April 18, 2024
NEW HOLSTEIN – Honeymoon Acres Greenhouse – which its owners, Joe and Marci McShaw, describe as “a gardener’s paradise,” has opened for its 40th season.
Though greenhouse is part of the name, the McShaws said the term “greenhouse” doesn’t quite capture the scope of the operation located at 2600 Calumet Drive in New Holstein.
“Most people misunderstand what a greenhouse is, in a sense of what ours is compared to a (personal) greenhouse,” Joe said. “Because some people think of it as small, which most of them are.”
Honeymoon Acres Greenhouse, however, the McShaws said, features 129,000 square feet of greenhouse space spanning across three acres.
Each year, the gardeners said the space houses 3,000 varieties of plants – totaling nearly three million individual plants.
The couple’s son Clint McShaw – one of several family members who work at Honeymoon Acres – said 90% of the plants are produced in (green)houses.
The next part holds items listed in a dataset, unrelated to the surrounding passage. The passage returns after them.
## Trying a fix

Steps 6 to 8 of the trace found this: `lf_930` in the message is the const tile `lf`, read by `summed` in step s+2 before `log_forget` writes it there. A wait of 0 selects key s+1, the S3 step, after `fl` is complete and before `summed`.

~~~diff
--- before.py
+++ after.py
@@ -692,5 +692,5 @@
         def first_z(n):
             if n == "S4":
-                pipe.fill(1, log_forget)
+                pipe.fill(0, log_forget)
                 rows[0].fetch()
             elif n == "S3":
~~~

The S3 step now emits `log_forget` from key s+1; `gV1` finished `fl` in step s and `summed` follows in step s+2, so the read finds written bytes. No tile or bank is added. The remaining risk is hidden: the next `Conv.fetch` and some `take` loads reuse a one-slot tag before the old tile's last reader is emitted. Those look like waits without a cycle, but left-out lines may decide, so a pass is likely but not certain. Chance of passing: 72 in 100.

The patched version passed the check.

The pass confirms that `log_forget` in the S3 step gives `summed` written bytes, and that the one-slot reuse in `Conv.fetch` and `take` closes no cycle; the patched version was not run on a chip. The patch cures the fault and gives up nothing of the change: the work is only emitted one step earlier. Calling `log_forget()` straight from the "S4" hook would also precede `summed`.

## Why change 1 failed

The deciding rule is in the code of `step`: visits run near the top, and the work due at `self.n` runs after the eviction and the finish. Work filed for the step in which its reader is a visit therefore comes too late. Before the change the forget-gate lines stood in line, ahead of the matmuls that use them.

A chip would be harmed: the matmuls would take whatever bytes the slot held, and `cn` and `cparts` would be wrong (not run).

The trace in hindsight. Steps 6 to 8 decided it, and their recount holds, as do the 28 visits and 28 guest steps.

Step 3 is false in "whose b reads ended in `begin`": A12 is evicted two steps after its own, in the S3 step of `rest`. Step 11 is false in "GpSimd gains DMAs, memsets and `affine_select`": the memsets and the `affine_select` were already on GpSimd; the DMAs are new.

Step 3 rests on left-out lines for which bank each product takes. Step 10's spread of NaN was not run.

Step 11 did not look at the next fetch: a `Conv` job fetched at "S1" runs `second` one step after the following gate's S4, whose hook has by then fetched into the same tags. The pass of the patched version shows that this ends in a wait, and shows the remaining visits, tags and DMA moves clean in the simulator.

“The only things we buy in are shrubs and trees, so it’s a small percentage,” he said. “All the perennials we start from seed, cuttings or roots, and we have to pot them all. That is something we pride ourselves in. Most greenhouses buy their stuff, and that’s what makes us unique.”
Joe said pride is a partial component of his tireless, dedicated work at Honeymoon Acres, though he and Marci said they weren’t quite sure how to describe Joe’s exceptionally driven disposition.
Even now, they said, as the greenhouse enters its 40th gardening season, Joe said his focus is simply on a given day’s pressing responsibilities rather than any long-term goals.
Each year, Joe and Marci McShaw said the greenhouse offers 3,000 varieties of plants – totaling nearly three million individual plants. Submitted Photo
“I never look at it that way – time flies,” he said. “You say 40 years, and it doesn’t seem that way.”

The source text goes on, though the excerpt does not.